Cellular viability requires tight regulation of actin cytoskeletal dynamics. Distinct families of nucleation-promoting factors enable the rapid assembly of filament nuclei that elongate and are incorporated into diverse and specialized actin-based structures. In addition to promoting filament nucleation, the formin family of proteins directs the elongation of unbranched actin filaments.
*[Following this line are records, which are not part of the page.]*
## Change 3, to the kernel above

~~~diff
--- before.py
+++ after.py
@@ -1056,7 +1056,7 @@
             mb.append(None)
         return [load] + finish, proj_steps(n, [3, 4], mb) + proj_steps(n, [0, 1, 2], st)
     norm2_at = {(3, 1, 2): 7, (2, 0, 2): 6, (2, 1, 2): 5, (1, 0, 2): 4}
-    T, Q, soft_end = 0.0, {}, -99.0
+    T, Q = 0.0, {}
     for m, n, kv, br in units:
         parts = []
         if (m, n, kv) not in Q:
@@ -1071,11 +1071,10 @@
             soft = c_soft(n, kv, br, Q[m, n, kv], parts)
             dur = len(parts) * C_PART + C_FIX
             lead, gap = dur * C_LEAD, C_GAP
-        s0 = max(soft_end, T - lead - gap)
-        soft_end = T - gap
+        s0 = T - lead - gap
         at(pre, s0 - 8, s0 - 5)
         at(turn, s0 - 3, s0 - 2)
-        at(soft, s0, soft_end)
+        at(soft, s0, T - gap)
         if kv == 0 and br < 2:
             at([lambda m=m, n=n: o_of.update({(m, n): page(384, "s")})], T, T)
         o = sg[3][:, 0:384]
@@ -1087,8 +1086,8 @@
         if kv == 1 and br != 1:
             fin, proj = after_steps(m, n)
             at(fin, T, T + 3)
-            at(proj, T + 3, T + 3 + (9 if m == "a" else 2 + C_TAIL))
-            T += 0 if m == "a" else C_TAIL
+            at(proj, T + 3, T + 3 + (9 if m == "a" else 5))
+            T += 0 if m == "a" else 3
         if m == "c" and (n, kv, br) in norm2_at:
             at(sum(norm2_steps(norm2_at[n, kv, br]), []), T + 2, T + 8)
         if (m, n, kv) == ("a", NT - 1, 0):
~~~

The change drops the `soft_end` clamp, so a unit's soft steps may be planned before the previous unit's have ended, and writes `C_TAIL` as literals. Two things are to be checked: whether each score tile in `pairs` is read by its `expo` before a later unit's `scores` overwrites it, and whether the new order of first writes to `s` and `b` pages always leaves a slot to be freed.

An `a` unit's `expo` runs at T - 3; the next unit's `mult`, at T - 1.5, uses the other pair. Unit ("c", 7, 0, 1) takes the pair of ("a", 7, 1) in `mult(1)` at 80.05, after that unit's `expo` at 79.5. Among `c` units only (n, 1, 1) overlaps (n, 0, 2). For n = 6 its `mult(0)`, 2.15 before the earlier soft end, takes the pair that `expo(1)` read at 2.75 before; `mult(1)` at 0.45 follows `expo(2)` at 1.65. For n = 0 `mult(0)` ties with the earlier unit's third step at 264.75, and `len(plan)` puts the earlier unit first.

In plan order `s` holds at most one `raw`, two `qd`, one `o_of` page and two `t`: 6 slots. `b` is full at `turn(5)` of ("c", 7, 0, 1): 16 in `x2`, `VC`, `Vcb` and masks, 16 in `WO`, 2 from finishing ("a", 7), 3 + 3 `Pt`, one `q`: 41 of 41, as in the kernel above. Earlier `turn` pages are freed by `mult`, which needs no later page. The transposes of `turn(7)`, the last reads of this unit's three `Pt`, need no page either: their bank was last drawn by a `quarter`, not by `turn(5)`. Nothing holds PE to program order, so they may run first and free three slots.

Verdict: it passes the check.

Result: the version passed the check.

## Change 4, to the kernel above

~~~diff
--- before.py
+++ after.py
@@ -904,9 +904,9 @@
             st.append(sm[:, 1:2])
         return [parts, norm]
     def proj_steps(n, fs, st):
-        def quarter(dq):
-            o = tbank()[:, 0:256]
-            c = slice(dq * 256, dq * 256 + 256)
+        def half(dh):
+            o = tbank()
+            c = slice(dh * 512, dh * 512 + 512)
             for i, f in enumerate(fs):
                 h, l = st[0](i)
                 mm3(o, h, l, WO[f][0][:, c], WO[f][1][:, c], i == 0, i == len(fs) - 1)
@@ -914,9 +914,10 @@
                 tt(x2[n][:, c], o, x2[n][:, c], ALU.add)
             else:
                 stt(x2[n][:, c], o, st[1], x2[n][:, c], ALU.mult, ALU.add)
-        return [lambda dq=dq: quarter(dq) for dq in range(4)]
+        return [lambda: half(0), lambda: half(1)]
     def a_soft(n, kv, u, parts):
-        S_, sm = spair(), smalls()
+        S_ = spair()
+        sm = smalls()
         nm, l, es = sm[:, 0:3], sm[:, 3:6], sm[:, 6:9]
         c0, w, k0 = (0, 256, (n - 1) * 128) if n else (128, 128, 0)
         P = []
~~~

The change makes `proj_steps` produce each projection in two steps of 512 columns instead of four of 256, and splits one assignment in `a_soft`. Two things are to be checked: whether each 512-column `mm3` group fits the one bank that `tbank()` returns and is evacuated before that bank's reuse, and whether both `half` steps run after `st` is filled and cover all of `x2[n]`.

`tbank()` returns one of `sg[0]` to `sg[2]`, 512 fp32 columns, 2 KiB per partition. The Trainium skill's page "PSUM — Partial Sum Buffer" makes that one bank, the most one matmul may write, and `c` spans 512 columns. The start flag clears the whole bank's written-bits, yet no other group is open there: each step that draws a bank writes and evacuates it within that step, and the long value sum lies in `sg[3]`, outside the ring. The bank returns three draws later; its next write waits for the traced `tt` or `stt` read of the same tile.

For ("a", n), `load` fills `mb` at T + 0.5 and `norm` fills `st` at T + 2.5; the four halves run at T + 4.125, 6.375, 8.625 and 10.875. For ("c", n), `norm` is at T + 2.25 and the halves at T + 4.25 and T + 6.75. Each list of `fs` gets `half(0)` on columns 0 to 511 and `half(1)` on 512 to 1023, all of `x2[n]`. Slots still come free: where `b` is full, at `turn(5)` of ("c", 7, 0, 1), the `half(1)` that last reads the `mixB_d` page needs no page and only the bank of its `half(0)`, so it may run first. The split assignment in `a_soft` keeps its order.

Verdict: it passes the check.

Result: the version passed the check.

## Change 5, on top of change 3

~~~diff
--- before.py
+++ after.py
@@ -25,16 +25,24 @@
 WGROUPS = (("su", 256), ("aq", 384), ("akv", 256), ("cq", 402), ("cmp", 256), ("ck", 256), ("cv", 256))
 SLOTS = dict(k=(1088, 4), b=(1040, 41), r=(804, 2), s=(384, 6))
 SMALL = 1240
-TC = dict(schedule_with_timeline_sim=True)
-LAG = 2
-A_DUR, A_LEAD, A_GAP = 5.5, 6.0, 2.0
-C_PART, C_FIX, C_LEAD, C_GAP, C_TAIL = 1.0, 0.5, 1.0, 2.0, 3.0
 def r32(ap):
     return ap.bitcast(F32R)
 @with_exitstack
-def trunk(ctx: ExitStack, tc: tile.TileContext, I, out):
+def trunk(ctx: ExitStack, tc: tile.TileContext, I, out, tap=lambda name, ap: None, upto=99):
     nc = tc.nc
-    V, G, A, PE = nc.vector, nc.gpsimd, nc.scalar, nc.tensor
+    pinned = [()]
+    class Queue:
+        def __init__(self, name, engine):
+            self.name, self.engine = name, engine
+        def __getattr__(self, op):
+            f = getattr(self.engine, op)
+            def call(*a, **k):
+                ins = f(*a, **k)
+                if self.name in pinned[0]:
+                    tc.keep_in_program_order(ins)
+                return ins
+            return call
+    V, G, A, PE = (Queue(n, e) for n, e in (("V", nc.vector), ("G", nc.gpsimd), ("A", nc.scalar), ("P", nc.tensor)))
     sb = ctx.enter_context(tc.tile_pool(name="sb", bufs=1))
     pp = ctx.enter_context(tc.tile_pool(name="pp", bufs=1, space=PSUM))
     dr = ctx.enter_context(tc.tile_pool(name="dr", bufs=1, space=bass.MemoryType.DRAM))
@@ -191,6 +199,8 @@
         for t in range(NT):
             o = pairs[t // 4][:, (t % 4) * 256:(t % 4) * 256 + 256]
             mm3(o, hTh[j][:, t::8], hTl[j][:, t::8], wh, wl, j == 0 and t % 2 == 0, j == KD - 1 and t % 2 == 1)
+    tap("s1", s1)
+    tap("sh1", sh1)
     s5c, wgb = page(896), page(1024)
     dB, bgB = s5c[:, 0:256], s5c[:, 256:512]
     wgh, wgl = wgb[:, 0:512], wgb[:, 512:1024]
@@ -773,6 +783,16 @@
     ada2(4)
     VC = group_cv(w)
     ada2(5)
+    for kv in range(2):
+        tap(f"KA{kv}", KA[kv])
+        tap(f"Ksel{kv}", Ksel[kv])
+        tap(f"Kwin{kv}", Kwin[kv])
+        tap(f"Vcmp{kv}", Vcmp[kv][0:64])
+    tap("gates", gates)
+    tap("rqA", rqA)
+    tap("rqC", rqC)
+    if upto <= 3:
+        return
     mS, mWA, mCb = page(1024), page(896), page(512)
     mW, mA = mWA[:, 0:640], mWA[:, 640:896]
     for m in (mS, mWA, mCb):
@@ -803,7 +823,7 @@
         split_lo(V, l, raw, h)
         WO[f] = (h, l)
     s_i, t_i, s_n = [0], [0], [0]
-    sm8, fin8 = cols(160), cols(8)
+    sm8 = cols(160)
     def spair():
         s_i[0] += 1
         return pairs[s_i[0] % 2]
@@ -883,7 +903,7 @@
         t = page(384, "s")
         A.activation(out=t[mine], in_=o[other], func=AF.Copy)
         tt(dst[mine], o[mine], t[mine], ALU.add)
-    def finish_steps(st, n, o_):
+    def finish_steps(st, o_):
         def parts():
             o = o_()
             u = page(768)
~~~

Processive association of formins with growing filament ends is achieved through continuous barbed end binding of the highly conserved, dimeric formin homology (FH) 2 domain. In cooperation with the FH1 domain and C-terminal tail region, FH2 dimers mediate actin subunit addition at speeds that can dramatically exceed the rate of spontaneous assembly. Here, I review recent biophysical, structural, and computational studies that have provided insight into the mechanisms of formin-mediated actin assembly and dynamics.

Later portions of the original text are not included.